Let’s start with the template for an AGI, the seed for a generally intelligent expected-utility maximizer capable of recursive self-improvement.
As far as I can tell, the implementation of such a template would do nothing at all because its utility-function would be a “blank slate”.
What happens if you now enclose the computation of Pi in its utility-function? Would it reflect on this goal and try to figure out its true goals? Why would it do so, where does the incentive come from?
Would complex but implicit goals change its behavior? Why would it improve upon its goals, why would it even try to preserve them in their current form if it has no explicit incentive to do so? It seems that if it indeed has an incentive to make its goals explicit, given an implicit utility-function, then the incentive to do so must be a presupposition inherent to the definition of a generally intelligent expected-utility maximizer capable of recursive self-improvement.
What happens if you now enclose the computation of Pi in its utility-function? Would it reflect on this goal and try to figure out its true goals? Why would it do so, where does the incentive come from?
So: the general story is that to be able to optimise, agents have to build a model of the world—in order to predict the consequences of their possible actions. That model of the world will necessarily include a model of the agent—since it is an important part of its own local environment. That model of itself is likely to include its own goals—and it will use Occam’s razor to build a neat model of them. Thus goal reflection—Q.E.D.
It seems that if it indeed has an incentive to make its goals explicit, given an implicit utility-function, then the incentive to do so must be a presupposition inherent to the definition of a generally intelligent expected-utility maximizer capable of recursive self-improvement.
That is the general idea of universal instrumental values, yes.
I am aware of that argument but don’t perceive it to be particularly convincing.
Universal values are very similar to universal ethics, and for the same reasons that I don’t think that an AGI will be friendly by default I don’t think that it will protect its goals or undergo recursive self-improvement by default. Maximizing expected utility is, just like friendliness, something that needs to be explicitly defined, otherwise there will be no incentive to do so.
Universal values are very similar to universal ethics, and for the same reasons that I don’t think that an AGI will be friendly by default I don’t think that it will protect its goals or undergo recursive self-improvement by default.
I’m not really sure what you mean “by default”. The idea is that a goal-directed machine that is sufficiently smart will tend to do these things (unless its utility function says otherwise) - at least if you can set it up so it doesn’t become a victim of the wirehead or pornography problems.
IMO, there’s a big difference between universal instrumental values and values to do with being nice to humans. The first type you get without asking—the second you have to deliberately build in.

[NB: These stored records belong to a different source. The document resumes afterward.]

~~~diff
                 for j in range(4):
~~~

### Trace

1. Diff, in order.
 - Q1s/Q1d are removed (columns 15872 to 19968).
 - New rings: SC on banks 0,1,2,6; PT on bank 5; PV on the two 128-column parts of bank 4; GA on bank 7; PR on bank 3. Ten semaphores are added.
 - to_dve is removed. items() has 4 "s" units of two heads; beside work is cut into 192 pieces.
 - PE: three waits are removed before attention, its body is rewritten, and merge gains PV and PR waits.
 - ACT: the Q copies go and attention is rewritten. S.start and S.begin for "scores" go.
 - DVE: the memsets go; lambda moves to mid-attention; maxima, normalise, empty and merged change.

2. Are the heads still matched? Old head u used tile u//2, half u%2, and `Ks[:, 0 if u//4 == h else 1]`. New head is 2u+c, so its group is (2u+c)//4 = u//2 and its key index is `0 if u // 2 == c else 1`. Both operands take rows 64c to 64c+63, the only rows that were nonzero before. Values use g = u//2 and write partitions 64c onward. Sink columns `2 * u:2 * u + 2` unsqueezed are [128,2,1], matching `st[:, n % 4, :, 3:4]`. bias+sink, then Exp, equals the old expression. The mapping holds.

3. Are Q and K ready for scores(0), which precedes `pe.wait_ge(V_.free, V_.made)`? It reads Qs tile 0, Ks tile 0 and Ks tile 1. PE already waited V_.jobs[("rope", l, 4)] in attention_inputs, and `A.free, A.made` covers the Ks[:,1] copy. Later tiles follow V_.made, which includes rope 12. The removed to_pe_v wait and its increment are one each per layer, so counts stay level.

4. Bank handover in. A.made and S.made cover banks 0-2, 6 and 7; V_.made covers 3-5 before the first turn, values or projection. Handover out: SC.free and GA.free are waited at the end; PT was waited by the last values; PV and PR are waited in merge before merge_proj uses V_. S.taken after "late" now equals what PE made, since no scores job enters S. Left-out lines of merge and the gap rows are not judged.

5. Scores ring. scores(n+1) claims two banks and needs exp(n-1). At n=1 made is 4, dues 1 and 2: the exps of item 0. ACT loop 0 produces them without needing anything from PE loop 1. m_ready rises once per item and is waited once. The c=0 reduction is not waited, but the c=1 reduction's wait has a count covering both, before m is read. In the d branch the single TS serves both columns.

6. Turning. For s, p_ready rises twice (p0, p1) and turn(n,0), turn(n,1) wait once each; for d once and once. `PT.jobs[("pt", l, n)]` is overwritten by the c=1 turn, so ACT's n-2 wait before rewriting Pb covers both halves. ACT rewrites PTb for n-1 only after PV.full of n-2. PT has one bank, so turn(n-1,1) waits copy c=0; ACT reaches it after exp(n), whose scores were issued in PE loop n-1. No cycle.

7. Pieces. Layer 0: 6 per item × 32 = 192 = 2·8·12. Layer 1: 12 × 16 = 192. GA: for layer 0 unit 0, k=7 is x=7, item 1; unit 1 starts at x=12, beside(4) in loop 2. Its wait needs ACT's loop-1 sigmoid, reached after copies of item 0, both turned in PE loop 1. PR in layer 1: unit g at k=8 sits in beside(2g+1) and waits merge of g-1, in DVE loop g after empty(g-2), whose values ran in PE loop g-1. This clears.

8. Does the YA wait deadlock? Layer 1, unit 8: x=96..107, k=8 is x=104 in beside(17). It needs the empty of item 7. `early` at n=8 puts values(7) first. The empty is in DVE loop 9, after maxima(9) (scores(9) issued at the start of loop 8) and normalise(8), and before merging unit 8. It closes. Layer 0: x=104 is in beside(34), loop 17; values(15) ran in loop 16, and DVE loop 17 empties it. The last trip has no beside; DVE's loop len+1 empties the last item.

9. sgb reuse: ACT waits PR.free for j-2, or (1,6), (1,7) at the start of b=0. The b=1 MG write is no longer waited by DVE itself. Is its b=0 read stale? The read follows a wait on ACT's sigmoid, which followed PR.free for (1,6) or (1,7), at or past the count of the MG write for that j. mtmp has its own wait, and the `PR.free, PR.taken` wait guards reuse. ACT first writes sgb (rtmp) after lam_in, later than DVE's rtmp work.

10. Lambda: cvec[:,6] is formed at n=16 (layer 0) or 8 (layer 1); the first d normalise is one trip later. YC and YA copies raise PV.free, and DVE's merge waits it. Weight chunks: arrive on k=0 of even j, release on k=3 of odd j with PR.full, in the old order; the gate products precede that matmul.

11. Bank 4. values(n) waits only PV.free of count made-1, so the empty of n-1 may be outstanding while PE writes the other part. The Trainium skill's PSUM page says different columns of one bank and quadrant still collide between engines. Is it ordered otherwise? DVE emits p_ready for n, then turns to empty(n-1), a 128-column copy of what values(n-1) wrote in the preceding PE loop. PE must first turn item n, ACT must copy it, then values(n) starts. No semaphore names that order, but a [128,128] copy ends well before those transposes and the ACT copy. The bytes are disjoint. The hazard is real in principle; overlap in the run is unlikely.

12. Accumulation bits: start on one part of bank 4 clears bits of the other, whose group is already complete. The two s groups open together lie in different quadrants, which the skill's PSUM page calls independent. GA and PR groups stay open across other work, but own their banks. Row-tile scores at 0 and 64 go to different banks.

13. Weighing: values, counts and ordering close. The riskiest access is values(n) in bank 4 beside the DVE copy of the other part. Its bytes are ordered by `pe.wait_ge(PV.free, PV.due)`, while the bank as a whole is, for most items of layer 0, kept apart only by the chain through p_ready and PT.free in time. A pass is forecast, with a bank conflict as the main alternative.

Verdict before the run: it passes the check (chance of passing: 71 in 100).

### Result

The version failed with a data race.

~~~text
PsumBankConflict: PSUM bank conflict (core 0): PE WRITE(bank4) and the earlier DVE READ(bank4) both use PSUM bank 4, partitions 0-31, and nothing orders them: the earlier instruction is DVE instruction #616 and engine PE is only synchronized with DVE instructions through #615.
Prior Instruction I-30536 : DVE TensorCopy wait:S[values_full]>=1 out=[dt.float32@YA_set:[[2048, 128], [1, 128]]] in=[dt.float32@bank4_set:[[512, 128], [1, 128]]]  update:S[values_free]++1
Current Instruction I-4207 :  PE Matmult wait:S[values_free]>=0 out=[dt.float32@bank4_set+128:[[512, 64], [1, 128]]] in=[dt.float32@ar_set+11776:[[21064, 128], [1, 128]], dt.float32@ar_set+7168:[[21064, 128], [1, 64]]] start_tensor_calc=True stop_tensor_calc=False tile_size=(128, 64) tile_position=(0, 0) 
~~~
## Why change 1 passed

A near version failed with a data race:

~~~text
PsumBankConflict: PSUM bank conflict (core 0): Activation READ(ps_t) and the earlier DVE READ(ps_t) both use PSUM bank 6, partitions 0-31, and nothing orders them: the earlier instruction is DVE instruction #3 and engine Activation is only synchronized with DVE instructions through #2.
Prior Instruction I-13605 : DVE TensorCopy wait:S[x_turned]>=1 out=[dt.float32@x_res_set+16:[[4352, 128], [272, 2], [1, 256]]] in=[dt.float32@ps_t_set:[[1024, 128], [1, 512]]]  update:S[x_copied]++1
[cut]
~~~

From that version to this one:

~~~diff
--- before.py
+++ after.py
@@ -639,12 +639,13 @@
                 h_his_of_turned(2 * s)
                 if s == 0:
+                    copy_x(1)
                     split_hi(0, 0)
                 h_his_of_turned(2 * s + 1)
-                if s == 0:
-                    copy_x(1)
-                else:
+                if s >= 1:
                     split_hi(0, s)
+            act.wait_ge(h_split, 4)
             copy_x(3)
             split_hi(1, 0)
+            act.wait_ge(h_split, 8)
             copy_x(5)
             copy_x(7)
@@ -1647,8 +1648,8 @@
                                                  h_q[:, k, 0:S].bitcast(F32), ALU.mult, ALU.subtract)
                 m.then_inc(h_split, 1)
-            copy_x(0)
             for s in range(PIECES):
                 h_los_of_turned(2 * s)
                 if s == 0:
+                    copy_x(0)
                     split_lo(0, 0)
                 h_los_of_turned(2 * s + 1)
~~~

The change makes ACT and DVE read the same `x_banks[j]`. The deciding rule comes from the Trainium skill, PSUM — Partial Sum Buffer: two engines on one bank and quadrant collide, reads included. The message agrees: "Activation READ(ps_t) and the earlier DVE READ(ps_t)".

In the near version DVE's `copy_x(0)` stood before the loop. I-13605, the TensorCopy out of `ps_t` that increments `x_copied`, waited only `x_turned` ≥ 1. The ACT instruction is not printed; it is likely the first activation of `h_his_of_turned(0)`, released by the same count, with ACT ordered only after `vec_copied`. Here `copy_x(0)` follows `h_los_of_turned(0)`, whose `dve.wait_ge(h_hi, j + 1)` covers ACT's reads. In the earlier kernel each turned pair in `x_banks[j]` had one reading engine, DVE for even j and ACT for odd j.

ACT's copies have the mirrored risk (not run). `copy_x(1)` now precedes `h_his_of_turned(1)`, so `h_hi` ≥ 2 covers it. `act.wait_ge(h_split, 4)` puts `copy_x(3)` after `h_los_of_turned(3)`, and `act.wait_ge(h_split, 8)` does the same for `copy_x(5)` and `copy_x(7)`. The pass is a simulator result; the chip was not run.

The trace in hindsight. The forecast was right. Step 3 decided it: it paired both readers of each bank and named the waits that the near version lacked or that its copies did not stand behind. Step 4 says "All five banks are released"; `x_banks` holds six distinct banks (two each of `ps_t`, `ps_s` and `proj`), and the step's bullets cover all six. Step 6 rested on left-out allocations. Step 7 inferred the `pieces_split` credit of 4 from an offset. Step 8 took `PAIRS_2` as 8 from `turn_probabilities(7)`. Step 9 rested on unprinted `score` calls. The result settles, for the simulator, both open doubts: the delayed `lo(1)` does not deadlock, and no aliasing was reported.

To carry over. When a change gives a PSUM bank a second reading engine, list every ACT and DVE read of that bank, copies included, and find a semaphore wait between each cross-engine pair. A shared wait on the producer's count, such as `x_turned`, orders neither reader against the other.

IMO, it doesn’t make much sense to lump these ideas together and reject both of them on the same grounds—as you seem to be doing.
Let’s start with the template for an AGI, the seed for a generally intelligent expected-utility maximizer capable of recursive self-improvement.
As far as I can tell, the implementation of such a template would do nothing at all because its utility-function would be a “blank slate”.
What happens if you now enclose the computation of Pi in its utility-function? Would it reflect on this goal and try to figure out its true goals? Why would it do so, where does the incentive come from?
Would complex but implicit goals change its behavior? Why would it improve upon its goals, why would it even try to preserve them in their current form if it has no explicit incentive to do so? It seems that if it indeed has an incentive to make its goals explicit, given an implicit utility-function, then the incentive to do so must be a presupposition inherent to the definition of a generally intelligent expected-utility maximizer capable of recursive self-improvement.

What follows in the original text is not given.